On a one-acre vegetable farm in Chicago, a bearded, 6 foot, 3 inch-tall black man squats before a bed of green, leafy radishes. Unlike most produce, these have been grown without toxic chemicals.
As he reaches into the dense foliage to harvest them, an oversized black t-shirt hangs on his thin square shoulders and red basketball shorts skim his calves.

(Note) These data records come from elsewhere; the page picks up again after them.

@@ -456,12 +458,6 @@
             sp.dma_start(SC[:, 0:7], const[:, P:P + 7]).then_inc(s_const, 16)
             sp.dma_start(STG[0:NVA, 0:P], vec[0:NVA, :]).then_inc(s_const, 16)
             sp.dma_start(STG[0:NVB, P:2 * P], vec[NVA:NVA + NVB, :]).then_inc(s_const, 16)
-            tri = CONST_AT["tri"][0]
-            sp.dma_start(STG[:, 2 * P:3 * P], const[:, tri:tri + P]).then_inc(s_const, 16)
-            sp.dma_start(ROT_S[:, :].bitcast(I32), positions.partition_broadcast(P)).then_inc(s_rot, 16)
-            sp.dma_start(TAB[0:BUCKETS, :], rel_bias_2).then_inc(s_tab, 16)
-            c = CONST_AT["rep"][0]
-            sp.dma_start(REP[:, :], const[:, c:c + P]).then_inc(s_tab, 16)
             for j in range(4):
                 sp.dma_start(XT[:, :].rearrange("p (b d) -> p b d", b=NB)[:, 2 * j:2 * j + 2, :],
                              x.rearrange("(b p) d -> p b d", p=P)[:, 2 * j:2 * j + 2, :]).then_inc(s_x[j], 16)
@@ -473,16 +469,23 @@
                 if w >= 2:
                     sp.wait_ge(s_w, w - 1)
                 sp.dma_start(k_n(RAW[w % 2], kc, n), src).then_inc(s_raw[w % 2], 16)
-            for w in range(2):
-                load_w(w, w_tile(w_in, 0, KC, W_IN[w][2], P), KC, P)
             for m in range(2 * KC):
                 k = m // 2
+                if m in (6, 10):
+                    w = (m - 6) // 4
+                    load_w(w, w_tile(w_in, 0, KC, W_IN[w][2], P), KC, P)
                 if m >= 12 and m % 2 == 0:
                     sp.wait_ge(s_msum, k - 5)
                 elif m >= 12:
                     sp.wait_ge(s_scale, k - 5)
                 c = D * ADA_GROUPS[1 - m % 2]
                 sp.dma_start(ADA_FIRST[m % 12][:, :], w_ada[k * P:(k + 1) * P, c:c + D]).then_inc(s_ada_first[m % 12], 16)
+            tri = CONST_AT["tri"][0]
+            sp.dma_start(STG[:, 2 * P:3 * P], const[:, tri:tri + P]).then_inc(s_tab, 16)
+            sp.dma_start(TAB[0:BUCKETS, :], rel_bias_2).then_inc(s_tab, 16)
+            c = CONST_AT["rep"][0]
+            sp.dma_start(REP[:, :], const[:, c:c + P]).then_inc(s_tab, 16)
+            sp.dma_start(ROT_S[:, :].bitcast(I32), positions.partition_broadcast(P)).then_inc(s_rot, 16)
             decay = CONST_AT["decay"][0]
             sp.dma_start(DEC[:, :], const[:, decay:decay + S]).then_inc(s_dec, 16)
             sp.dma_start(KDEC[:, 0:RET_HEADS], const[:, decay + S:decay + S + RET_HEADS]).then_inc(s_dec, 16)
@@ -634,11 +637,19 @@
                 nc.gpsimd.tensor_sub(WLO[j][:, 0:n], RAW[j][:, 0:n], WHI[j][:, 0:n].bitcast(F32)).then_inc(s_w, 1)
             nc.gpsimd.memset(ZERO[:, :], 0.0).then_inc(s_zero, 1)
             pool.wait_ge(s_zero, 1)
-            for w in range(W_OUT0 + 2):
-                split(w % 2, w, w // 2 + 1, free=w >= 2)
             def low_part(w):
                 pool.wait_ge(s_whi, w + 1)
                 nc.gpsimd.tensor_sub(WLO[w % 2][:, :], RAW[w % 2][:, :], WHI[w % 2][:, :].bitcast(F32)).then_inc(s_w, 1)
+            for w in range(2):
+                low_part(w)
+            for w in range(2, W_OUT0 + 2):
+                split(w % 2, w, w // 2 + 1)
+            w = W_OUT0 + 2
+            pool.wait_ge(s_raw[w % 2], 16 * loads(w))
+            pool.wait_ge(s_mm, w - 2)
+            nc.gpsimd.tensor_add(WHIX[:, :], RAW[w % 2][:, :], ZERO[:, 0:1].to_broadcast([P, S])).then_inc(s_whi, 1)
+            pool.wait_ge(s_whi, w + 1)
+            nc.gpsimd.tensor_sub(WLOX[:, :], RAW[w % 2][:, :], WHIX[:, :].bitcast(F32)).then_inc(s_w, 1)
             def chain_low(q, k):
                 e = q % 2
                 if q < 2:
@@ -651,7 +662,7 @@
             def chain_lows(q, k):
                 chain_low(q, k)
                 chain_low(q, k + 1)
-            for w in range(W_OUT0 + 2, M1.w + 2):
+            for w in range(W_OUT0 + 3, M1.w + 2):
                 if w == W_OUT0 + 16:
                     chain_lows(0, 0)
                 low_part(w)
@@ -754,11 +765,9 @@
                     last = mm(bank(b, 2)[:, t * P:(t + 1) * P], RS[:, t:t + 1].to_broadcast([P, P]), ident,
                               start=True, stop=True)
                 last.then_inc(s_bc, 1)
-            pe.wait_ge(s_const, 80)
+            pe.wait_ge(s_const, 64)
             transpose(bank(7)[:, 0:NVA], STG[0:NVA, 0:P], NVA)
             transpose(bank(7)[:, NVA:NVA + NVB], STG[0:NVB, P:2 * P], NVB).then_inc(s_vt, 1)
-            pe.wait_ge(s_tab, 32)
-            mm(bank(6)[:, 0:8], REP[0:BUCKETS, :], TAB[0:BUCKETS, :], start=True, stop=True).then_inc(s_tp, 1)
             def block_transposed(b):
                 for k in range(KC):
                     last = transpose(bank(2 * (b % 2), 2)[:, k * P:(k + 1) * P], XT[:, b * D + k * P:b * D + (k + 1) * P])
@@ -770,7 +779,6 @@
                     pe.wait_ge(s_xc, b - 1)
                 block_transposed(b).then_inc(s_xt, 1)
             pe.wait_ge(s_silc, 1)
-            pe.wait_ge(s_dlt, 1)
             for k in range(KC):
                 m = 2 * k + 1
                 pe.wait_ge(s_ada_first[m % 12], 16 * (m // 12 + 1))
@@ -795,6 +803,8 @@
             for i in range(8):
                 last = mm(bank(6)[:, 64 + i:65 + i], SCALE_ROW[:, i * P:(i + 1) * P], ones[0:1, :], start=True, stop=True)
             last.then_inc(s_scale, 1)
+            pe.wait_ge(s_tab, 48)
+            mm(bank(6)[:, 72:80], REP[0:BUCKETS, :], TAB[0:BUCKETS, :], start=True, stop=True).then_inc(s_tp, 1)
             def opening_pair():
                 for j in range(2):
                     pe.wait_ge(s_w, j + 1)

Sunglasses shield his eyes, and a Bluetooth rests on his right ear. He sees a red, tennis ball-sized bulb and grabs its plume, plucking the radish from the ground."That's a big boy," said Arthur King, 36, smiling as he pinches the stringy roots and threads them between his fingers to remove the dirt.
The roughly 10 pounds King gathers--just enough to gauge buyer interest for the rest of the season--will be taken to the grand opening of the Englewood Farmers Market the next day, along with several bunches of organic collard greens and kale.
Englewood is a predominantly black, low-income community that, like most black Chicago neighborhoods, offers residents few groceries where they can buy organic food. Organic food is healthier and environmentally friendly, but rarely found on store shelves in Chicago's black neighborhoods. "It's easier to find a semi-automatic weapon in our communities than it is to find a tomato, much less an organic tomato," said LaDonna Redmond, a food justice activist at the Frederick Blum Neighborhood Assistance Center, a Chicago State University urban planning think tank.